Havia uma flor pequenina que te queria dar.
Todos os dias olhava para ti à espera que a quisesses.
Essa flor foi crescendo ao longo do tempo até se tornar do
tamanho de uma árvore antiga.
E tu, já à sombra, reparaste nela.
Arranquei-a, montei um sistema de refrigeração automático
para que nunca tivesse sede ou fome e tratei-a como um bebé frágil e que a
única coisa que precisa de conhecer é afecto.
As suas folhas brancas e gordas começaram a colorir-se de um
rosa forte. E o seu caule verde com uma folha catita ao estilo de desenho
animado começou a ganhar vida e a dançar ao som da música.

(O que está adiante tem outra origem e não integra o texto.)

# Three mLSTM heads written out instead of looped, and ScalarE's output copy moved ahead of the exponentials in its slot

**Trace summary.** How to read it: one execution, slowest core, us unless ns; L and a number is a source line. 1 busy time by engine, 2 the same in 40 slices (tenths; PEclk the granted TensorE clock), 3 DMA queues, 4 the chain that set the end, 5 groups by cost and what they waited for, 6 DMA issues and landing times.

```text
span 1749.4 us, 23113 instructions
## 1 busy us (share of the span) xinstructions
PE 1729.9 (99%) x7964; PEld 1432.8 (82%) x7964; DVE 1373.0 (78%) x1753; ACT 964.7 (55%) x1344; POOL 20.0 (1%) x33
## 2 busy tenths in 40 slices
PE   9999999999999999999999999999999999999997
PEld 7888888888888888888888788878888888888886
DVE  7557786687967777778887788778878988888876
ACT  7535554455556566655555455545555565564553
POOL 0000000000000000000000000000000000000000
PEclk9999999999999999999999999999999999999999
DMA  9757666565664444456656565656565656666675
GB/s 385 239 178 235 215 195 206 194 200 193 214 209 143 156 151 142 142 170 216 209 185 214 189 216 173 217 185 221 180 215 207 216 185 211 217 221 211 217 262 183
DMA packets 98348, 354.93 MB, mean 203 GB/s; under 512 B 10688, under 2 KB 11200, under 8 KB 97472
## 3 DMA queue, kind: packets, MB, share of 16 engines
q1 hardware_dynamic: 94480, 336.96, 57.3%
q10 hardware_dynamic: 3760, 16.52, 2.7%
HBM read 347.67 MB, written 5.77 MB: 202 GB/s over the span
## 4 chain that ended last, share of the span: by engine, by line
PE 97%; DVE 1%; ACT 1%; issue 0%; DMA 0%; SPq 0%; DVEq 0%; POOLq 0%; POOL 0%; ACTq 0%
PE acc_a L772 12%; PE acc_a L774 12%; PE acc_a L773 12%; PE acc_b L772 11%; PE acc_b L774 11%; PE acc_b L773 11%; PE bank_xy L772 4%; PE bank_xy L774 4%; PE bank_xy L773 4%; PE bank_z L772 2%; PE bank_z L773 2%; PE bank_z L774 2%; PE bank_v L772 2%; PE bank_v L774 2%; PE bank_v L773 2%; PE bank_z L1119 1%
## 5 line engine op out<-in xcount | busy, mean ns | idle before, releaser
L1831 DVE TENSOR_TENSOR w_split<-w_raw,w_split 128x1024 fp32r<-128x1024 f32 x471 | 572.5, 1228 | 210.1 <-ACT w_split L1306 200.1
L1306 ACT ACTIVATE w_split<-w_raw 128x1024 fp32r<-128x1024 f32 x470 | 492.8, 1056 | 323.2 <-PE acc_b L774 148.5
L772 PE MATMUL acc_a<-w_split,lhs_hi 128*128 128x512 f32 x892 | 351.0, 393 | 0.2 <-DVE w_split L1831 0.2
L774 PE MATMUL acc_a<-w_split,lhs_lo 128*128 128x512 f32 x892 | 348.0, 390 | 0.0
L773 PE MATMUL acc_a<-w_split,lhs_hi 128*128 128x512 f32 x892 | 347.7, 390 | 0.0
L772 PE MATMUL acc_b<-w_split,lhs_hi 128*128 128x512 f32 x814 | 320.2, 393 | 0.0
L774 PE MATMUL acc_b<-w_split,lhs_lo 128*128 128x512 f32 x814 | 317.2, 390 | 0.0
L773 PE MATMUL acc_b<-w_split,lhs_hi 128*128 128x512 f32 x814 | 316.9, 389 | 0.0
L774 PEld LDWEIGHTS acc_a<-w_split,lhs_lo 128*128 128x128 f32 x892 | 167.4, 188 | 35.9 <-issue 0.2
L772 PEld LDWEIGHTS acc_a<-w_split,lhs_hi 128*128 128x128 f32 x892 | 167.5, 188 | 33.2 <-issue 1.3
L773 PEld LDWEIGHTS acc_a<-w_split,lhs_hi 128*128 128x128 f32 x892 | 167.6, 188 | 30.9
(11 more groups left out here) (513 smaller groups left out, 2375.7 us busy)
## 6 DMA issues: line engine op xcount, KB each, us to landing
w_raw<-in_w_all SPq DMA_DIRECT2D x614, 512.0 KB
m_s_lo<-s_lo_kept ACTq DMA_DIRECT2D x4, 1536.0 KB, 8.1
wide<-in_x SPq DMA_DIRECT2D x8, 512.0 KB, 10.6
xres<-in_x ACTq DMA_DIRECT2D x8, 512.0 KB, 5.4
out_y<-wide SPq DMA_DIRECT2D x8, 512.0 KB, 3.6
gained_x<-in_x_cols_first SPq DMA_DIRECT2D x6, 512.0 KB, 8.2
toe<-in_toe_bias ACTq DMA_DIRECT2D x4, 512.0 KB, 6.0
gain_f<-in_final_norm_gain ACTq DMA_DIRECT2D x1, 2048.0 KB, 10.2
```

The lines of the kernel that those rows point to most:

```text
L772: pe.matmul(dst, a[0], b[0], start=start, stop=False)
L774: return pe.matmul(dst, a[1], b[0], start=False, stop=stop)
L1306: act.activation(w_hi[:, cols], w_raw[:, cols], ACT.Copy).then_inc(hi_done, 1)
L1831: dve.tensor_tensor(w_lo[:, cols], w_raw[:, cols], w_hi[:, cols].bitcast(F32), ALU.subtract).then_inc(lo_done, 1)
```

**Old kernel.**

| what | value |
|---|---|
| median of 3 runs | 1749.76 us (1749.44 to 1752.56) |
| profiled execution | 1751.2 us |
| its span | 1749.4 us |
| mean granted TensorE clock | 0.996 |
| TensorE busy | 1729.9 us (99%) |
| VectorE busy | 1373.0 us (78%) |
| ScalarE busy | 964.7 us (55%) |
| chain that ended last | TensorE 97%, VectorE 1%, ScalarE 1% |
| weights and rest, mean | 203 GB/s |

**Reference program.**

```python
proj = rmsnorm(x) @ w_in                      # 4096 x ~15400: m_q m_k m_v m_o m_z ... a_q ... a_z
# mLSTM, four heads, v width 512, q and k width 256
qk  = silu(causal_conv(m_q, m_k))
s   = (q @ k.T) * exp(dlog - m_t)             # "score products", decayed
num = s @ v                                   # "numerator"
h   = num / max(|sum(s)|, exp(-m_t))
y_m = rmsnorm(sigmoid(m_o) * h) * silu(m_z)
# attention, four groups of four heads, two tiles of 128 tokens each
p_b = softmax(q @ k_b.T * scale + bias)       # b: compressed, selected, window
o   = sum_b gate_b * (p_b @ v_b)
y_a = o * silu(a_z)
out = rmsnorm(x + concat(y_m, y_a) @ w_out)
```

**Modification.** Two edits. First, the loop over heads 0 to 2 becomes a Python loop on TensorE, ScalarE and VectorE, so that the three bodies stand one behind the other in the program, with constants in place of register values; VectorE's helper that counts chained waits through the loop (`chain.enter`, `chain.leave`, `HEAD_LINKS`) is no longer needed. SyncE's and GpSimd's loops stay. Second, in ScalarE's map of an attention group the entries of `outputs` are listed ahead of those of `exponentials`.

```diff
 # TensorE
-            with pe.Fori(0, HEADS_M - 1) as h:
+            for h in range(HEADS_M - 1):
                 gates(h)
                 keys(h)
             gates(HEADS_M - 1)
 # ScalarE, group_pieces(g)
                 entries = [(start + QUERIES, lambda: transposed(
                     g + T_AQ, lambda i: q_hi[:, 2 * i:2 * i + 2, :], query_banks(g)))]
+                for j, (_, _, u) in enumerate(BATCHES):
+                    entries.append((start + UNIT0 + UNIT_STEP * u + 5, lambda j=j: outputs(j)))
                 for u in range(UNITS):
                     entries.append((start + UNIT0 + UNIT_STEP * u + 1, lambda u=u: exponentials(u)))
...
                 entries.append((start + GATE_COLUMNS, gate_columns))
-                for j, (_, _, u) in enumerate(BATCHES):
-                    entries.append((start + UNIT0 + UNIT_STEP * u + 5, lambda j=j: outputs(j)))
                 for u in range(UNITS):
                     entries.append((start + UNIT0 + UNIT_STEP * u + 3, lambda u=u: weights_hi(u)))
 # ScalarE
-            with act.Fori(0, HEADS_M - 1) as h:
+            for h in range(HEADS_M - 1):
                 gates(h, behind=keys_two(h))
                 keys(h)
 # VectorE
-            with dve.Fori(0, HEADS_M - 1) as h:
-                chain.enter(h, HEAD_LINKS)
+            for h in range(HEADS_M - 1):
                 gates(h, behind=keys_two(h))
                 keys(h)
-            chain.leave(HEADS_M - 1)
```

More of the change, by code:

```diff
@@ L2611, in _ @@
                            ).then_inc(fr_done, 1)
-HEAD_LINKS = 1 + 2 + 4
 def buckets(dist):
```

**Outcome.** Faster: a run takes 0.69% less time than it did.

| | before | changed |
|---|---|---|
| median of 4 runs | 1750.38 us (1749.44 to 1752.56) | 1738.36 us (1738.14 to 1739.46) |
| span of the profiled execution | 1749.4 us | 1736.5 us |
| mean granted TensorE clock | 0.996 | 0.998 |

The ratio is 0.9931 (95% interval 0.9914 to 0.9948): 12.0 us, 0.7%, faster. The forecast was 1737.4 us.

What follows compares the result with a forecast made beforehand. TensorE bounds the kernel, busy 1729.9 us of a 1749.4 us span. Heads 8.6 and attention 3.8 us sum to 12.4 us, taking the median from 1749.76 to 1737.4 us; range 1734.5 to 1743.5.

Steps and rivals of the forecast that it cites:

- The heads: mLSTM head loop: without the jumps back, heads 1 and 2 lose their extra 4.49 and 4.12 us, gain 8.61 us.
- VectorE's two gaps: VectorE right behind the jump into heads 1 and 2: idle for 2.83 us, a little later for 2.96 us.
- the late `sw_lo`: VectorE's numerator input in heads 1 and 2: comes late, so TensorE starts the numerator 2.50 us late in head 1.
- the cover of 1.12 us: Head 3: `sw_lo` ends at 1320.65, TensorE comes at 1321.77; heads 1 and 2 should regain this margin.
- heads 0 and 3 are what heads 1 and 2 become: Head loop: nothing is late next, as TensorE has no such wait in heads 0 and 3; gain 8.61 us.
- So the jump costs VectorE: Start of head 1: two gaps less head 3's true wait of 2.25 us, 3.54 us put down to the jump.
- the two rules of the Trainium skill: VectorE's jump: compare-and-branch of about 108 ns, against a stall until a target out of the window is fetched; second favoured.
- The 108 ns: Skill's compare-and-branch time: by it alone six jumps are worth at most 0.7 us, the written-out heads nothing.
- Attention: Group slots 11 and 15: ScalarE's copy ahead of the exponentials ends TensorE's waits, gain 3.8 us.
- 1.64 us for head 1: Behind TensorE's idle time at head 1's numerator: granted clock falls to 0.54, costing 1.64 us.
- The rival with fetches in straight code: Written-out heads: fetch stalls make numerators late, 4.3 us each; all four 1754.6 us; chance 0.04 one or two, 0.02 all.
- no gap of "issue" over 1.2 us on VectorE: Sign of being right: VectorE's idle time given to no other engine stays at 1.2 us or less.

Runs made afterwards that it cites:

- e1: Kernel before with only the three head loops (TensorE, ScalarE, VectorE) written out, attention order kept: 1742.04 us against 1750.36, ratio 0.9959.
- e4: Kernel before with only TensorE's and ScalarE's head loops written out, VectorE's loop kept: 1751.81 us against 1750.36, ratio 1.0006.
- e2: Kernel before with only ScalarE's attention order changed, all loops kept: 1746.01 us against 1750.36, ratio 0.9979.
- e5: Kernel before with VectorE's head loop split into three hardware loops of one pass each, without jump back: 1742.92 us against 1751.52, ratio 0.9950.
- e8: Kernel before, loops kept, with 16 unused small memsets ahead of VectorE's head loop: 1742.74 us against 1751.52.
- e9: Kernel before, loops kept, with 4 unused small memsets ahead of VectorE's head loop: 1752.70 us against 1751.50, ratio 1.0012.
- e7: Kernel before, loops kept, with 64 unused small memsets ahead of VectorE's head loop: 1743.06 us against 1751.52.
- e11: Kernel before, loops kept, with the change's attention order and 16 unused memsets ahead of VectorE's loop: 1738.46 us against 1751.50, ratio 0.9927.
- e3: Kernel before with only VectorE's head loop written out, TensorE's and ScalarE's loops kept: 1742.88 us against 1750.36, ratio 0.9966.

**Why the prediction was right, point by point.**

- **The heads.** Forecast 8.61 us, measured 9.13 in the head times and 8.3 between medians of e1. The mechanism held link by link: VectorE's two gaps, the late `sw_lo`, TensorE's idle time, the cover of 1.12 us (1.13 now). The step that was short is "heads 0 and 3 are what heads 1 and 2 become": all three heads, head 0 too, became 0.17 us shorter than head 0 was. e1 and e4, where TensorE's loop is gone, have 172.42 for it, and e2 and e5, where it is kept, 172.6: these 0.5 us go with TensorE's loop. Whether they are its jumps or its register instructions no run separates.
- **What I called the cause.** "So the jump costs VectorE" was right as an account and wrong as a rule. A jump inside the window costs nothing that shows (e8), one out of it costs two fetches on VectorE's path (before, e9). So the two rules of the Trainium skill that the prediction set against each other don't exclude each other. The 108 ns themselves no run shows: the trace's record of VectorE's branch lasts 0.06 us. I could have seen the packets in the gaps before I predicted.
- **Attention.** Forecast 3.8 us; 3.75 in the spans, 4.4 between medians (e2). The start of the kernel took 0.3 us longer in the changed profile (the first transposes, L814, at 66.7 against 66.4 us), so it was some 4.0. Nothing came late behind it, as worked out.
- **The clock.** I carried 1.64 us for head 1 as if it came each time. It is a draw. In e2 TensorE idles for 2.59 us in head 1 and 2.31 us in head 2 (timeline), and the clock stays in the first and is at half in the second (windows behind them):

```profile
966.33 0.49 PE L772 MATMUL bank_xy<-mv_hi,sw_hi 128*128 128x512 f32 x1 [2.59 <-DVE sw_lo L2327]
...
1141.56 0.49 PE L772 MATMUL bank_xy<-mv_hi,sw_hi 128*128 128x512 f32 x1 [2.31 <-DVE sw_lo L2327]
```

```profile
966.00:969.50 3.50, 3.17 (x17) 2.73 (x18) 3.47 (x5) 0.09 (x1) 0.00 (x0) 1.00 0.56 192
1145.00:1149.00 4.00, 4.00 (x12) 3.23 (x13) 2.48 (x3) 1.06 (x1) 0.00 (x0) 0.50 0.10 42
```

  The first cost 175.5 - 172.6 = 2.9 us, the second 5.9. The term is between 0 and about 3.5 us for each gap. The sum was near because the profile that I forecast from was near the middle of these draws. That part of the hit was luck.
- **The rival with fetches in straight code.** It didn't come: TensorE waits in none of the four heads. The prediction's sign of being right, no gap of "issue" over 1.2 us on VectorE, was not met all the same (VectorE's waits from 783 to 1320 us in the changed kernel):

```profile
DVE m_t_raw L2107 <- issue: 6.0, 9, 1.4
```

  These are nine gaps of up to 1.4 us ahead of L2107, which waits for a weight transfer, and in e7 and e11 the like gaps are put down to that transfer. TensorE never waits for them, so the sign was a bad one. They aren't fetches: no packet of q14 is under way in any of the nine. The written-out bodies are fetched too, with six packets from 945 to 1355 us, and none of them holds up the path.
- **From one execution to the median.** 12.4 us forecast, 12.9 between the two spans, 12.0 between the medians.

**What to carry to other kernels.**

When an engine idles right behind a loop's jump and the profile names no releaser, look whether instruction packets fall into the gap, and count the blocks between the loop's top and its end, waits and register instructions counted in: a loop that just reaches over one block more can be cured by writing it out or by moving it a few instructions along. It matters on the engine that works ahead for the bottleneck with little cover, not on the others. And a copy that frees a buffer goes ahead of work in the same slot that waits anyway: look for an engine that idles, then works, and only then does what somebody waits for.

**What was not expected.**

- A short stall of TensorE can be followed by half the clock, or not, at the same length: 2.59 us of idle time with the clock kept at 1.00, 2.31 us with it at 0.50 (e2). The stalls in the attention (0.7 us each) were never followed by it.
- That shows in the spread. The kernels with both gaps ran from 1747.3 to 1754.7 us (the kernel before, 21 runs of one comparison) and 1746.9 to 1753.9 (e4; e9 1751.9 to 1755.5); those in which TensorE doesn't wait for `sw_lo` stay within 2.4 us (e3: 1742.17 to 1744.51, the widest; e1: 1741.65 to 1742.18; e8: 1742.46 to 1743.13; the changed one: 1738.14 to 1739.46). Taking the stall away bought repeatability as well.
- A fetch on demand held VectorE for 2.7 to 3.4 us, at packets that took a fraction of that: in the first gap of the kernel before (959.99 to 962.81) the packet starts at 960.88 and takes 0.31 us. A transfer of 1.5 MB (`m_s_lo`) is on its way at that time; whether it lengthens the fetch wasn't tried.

Apaixonei-me pela flor, tanto tanto que já não a poderia
largar nem deixar nas mãos de outro.
Levei-a a passear pelo parque, ensinei-a a andar de
bicicleta, mostrei-lhe que as pipocas salgadas são melhores que as doces e
comprei-lhe uns patins iguais aos meus.
Passou a fazer parte da minha vida e era o que me fazia
feliz.
Não poderia guardá-la em nenhum lugar mais seguro do que na
minha vida.
E foi aí que,
vendo os teus olhos tão brilhantes e sorridentes,
estiquei os dois braços e ta dei.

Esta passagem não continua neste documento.